(Beginning of RECORDS FOR THE TASK)
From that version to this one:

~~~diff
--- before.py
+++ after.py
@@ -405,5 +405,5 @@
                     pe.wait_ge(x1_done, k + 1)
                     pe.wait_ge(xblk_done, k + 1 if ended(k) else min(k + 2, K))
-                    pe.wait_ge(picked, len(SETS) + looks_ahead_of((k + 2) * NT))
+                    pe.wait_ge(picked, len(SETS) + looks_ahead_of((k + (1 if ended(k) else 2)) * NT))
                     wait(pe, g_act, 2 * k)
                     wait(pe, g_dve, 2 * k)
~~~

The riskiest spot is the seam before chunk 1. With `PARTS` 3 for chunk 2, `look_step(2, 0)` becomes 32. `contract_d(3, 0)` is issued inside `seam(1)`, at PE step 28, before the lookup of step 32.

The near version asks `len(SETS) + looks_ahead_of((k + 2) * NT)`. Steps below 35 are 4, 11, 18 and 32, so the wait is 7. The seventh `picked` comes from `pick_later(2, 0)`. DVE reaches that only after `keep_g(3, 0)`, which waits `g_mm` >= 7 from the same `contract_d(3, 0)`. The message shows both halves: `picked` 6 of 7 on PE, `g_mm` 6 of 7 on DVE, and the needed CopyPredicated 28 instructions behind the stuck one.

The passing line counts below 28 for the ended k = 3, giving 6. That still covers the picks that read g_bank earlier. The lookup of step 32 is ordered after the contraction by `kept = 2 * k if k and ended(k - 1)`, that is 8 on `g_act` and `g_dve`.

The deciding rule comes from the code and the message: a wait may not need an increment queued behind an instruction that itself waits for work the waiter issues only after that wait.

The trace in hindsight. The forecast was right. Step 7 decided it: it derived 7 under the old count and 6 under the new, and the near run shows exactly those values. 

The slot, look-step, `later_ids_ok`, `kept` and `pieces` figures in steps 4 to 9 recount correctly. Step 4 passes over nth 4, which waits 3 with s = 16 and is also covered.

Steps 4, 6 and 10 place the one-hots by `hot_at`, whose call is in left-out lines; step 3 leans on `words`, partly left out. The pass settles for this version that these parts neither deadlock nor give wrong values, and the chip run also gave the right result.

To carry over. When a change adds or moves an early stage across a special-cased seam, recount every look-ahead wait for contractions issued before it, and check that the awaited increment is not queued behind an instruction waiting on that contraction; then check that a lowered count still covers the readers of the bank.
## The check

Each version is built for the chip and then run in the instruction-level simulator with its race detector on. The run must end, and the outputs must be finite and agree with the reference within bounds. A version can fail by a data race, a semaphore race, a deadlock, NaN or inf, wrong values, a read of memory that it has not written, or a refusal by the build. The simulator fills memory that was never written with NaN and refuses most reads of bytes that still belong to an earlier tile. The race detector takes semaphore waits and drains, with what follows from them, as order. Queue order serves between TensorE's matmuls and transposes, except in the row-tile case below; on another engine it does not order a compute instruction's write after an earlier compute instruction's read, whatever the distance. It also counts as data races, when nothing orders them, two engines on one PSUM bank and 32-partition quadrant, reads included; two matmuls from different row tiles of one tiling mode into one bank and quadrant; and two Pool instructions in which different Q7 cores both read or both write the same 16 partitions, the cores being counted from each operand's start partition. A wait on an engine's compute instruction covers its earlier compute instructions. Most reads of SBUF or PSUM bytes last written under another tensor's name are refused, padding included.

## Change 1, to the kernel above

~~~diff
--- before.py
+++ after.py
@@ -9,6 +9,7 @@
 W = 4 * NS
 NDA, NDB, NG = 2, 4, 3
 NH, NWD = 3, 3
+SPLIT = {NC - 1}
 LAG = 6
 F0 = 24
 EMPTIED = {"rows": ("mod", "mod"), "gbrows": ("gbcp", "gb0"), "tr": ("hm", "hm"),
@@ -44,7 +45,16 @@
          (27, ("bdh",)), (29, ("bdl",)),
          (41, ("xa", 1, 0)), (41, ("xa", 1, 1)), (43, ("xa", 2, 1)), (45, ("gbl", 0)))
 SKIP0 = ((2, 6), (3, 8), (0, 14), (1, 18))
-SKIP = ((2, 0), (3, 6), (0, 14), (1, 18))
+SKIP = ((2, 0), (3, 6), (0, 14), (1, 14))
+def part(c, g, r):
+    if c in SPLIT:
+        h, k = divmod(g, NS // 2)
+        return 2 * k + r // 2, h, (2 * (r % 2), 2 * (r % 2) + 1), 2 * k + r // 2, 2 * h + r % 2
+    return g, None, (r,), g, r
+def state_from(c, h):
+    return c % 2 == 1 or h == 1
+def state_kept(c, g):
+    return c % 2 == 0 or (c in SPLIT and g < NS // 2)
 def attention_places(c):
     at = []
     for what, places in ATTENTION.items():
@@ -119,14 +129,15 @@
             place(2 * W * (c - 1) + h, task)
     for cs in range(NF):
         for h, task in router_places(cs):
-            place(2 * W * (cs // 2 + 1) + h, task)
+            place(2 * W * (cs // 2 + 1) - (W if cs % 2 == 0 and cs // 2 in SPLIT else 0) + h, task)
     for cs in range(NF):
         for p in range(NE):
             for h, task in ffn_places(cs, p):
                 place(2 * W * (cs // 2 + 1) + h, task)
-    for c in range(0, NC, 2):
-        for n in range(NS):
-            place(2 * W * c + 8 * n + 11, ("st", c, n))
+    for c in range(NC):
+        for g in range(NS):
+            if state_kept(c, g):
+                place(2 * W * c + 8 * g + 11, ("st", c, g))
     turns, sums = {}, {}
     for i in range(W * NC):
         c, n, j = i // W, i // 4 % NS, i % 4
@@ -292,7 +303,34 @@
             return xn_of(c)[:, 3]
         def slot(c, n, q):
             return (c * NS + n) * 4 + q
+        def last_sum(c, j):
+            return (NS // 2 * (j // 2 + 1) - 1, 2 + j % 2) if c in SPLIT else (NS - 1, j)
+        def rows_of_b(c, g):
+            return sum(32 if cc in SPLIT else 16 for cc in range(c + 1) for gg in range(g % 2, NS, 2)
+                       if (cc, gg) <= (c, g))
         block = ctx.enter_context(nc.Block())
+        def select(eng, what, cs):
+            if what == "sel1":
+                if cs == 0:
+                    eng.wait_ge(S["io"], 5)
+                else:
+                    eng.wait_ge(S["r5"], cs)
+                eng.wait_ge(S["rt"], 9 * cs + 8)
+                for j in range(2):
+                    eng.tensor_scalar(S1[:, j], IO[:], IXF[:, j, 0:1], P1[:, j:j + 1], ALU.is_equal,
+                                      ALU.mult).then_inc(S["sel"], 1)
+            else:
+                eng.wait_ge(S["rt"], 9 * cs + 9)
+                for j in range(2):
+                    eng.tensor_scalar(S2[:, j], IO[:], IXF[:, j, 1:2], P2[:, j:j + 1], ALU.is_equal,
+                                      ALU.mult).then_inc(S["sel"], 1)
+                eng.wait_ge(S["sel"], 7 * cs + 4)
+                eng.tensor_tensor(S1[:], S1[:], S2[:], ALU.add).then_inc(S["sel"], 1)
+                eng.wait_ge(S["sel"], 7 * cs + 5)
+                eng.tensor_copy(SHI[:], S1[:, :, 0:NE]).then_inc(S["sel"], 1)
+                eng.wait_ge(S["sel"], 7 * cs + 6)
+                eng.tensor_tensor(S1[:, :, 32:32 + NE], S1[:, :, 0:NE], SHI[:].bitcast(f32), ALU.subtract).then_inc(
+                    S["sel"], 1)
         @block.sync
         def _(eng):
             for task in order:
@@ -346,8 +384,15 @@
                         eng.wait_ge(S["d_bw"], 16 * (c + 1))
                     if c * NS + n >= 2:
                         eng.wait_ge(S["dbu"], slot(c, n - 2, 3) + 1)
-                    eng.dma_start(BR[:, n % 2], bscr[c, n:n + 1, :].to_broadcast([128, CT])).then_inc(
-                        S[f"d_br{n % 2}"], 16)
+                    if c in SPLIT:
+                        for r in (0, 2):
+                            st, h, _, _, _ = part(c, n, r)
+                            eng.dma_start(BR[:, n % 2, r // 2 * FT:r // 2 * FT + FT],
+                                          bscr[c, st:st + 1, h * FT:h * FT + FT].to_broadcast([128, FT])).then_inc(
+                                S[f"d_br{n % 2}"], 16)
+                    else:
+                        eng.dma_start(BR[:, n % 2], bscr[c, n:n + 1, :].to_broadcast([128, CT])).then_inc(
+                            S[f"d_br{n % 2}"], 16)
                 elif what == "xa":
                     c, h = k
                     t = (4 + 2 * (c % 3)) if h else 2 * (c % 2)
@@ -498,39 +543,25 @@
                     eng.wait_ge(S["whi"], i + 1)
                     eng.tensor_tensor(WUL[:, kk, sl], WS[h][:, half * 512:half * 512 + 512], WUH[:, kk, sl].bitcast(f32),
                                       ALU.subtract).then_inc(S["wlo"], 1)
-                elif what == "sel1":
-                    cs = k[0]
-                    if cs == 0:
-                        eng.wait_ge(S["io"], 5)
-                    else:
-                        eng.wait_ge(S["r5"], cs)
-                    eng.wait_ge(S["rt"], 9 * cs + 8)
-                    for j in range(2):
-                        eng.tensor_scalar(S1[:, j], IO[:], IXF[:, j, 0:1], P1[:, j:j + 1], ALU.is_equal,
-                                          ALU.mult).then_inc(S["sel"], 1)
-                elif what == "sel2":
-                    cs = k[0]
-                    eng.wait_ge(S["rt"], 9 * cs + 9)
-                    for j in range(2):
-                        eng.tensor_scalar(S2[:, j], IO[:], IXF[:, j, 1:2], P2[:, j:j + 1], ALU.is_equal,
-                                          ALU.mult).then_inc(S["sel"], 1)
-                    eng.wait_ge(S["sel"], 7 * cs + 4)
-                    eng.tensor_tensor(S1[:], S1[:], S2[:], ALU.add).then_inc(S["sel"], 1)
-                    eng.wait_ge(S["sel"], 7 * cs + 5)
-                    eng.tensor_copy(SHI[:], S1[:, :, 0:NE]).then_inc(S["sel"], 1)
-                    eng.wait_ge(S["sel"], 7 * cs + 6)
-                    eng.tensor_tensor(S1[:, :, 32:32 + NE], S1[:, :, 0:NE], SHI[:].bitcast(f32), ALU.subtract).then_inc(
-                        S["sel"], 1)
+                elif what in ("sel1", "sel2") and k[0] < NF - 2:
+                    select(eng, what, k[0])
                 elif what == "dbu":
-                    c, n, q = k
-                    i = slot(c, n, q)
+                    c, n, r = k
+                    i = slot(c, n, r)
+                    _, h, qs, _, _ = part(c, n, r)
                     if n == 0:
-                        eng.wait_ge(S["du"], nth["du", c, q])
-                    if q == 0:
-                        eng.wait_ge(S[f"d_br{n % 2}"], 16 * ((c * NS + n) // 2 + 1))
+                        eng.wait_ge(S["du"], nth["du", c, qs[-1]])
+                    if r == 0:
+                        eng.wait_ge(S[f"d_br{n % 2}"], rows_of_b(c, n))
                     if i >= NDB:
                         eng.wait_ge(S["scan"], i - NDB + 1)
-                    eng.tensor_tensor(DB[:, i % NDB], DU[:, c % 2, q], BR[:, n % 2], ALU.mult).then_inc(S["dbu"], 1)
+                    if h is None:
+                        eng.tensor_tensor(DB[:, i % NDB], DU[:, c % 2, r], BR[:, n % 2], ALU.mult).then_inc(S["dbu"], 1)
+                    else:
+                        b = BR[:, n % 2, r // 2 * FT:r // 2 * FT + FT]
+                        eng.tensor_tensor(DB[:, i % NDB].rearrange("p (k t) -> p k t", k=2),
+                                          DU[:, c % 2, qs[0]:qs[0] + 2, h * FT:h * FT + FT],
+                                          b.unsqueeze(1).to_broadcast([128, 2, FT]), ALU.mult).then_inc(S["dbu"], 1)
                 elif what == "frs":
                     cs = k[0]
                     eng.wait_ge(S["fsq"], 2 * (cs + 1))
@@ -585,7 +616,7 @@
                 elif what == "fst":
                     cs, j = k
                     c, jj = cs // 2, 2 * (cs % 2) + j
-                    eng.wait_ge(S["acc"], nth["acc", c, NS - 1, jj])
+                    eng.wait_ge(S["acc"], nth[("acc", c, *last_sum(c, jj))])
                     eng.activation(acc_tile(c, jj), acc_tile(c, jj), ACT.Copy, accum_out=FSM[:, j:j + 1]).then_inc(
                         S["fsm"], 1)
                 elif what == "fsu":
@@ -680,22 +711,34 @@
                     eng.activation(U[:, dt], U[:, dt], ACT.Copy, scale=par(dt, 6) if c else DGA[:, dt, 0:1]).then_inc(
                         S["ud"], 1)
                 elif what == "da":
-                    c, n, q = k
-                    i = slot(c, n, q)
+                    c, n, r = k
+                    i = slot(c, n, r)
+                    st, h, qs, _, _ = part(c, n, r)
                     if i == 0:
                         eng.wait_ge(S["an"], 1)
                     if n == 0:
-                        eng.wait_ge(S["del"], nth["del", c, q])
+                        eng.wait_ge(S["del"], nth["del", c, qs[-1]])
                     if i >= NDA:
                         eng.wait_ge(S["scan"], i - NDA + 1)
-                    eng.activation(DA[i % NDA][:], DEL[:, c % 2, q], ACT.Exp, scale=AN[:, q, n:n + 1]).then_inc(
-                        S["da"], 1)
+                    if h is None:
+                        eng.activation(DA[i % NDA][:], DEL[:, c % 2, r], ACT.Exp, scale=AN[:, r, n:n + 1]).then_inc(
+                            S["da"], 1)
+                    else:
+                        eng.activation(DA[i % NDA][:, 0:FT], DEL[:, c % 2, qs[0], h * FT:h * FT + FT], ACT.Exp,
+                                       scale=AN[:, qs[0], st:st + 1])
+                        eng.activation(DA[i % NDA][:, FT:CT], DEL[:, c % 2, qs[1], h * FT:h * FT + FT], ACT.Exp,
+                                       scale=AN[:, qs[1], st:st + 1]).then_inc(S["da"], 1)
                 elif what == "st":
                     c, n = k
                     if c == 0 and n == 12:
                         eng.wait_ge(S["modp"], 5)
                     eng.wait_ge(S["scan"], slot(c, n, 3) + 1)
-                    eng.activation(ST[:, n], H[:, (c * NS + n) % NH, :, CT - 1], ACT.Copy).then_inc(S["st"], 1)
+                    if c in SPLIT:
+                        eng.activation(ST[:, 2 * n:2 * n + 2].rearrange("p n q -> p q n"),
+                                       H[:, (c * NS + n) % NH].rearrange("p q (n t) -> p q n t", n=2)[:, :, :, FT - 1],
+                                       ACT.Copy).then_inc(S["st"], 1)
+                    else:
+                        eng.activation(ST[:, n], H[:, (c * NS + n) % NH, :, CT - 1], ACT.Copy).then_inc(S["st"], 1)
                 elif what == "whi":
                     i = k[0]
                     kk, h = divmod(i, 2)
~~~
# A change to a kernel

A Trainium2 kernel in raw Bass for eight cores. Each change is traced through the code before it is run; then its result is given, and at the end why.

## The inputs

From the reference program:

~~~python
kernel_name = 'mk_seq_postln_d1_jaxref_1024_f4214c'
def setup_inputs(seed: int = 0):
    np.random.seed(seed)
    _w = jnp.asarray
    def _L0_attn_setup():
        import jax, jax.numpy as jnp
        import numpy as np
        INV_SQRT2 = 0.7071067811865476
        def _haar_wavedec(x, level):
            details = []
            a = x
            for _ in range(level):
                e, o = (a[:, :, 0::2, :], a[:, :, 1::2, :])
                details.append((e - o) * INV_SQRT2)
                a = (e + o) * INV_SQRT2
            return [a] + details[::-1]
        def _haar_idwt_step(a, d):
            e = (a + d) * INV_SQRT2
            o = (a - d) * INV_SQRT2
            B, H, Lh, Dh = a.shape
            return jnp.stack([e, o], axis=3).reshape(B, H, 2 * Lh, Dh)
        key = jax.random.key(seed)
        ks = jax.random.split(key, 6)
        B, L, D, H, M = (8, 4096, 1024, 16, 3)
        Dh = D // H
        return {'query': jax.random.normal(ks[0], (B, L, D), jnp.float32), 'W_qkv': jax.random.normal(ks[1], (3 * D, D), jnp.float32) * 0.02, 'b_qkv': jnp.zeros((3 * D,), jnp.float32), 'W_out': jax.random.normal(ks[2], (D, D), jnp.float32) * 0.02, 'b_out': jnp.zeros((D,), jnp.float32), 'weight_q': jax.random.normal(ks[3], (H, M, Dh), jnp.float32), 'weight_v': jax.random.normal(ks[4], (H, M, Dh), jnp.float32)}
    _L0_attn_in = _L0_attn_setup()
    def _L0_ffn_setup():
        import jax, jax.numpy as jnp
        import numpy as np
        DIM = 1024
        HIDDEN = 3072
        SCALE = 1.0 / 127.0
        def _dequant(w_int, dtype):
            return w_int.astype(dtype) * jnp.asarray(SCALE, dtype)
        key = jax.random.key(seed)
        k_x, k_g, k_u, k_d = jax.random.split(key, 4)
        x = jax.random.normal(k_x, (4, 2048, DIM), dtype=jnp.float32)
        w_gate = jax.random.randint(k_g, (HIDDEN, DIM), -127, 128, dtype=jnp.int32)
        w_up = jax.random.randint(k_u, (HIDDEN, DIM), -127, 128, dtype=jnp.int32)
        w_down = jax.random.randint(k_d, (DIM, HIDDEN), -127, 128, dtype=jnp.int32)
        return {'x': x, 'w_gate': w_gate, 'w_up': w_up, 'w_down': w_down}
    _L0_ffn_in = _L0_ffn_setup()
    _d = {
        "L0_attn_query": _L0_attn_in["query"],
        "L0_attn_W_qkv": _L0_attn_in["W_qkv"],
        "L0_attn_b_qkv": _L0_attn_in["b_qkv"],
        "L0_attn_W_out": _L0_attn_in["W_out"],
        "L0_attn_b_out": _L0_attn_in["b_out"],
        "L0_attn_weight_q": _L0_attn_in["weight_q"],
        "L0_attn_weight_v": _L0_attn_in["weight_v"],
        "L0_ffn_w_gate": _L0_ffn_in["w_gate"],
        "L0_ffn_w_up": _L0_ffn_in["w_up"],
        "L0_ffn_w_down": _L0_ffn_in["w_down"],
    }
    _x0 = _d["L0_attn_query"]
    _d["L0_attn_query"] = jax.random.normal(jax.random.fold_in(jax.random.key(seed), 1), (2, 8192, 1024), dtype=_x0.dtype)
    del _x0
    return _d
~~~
(End of RECORDS FOR THE TASK)
WORK TO BE COMPLETED
Work out how many lines of the listing above include "seam". Answer with the number and nothing more.

RESULT OF THIS EXERCISE
2